[[ Data under study, beginning ]]
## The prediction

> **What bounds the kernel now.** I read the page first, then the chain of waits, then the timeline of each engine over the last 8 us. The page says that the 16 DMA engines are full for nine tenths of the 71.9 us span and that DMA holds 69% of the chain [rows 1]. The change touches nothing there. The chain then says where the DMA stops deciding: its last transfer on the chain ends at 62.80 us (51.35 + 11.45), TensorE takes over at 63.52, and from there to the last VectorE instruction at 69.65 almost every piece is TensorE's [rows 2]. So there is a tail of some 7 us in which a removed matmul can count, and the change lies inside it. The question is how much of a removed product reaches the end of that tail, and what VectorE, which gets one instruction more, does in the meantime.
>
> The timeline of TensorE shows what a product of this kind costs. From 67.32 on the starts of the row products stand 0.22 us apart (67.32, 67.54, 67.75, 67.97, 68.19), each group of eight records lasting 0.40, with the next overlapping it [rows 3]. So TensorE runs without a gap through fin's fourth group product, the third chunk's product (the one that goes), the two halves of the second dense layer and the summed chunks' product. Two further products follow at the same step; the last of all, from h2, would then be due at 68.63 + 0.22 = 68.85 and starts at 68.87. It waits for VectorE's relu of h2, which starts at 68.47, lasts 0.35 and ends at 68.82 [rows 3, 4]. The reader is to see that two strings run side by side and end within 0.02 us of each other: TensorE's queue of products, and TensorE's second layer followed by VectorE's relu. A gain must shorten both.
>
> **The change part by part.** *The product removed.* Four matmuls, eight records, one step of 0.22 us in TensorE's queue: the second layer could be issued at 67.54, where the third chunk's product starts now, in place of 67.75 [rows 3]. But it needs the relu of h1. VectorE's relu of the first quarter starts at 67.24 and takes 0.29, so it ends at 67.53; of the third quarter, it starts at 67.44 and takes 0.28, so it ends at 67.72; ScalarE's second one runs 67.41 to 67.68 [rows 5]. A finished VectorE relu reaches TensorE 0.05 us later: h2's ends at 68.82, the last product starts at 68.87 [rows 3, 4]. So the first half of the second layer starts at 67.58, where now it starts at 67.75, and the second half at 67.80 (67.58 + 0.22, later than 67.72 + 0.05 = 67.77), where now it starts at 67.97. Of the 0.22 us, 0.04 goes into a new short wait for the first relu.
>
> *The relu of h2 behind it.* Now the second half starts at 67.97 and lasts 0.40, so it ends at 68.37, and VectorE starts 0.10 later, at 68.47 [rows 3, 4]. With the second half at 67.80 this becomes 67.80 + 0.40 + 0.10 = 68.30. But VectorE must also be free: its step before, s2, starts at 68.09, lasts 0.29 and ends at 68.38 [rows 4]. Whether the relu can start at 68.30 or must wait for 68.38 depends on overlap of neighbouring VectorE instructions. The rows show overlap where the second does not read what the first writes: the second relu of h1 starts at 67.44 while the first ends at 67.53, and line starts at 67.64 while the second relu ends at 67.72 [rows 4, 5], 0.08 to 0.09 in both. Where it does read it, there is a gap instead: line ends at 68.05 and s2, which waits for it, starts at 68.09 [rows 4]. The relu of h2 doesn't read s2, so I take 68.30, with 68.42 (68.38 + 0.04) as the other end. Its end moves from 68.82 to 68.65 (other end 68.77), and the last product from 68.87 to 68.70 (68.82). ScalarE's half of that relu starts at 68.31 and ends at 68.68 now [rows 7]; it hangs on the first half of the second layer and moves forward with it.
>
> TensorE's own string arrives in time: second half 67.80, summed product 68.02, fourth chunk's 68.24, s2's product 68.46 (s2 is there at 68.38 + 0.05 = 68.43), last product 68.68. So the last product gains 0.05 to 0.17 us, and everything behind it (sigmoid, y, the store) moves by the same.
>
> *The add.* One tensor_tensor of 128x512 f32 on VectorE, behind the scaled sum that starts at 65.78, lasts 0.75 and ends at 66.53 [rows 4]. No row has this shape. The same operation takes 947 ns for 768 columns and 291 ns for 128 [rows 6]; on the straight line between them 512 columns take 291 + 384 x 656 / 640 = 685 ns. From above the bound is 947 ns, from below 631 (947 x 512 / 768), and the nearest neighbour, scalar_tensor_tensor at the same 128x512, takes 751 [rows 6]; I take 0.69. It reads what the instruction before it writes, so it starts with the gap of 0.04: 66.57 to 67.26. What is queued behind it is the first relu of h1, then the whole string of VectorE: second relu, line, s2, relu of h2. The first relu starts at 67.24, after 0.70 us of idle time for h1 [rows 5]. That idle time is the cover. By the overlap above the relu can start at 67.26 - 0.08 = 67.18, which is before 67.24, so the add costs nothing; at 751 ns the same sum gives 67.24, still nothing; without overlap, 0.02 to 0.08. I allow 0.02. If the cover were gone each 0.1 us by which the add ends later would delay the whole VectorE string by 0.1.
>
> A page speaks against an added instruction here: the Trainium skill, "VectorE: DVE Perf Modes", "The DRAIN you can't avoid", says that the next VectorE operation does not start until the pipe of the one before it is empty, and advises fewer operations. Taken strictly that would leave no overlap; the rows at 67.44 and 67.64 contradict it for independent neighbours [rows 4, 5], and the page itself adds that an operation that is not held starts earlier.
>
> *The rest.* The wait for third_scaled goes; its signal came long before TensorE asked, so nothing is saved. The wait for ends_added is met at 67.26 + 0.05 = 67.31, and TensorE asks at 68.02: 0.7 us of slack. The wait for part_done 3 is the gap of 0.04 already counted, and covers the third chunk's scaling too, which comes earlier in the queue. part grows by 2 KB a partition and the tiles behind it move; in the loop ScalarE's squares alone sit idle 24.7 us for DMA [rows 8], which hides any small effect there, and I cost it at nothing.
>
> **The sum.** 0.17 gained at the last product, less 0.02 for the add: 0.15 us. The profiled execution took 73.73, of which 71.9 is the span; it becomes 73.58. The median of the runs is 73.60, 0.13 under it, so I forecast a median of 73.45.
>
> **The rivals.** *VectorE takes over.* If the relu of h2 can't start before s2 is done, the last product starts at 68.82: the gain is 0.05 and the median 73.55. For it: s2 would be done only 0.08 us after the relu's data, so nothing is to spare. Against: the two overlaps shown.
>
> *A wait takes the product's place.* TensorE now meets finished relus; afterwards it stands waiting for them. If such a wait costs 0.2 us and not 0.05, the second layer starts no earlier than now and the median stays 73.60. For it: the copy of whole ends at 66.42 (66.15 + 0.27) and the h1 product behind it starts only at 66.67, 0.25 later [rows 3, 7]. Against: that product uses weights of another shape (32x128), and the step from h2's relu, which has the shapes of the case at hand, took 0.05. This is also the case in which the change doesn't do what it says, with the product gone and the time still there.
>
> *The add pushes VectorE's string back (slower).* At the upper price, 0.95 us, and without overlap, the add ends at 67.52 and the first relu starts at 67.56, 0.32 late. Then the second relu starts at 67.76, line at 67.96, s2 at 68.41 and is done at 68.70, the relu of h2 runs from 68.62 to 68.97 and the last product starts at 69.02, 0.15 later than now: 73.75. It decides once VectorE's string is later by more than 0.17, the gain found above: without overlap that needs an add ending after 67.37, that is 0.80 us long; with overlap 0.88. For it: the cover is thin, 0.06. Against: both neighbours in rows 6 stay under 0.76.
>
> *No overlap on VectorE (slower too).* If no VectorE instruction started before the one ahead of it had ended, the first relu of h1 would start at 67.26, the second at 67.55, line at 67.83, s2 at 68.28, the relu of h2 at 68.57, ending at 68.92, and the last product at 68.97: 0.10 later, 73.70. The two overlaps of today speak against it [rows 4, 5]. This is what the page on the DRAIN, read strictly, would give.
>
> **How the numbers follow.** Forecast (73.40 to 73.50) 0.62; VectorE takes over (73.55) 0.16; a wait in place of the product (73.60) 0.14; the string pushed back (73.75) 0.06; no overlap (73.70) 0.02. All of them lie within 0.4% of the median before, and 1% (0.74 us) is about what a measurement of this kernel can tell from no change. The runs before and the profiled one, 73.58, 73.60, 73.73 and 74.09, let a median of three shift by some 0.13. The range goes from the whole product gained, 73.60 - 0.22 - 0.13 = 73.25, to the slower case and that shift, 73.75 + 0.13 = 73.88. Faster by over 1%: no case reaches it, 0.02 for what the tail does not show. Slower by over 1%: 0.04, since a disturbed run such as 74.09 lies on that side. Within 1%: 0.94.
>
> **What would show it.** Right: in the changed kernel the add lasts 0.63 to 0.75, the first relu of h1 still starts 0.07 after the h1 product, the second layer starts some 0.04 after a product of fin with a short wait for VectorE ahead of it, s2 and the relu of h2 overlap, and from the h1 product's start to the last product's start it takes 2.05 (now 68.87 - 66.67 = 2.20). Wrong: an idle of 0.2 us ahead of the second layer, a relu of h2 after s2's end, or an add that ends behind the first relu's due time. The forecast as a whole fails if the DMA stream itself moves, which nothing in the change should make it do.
[[ Data under study, end ]]
Match on "overlaps" and report each line of the data above that has it.

> **The rivals.** *VectorE takes over.* If the relu of h2 can't start before s2 is done, the last product starts at 68.82: the gain is 0.05 and the median 73.55. For it: s2 would be done only 0.08 us after the relu's data, so nothing is to spare. Against: the two overlaps shown.
> *No overlap on VectorE (slower too).* If no VectorE instruction started before the one ahead of it had ended, the first relu of h1 would start at 67.26, the second at 67.55, line at 67.83, s2 at 68.28, the relu of h2 at 68.57, ending at 68.92, and the last product at 68.97: 0.10 later, 73.70. The two overlaps of today speak against it [rows 4, 5]. This is what the page on the DRAIN, read strictly, would give.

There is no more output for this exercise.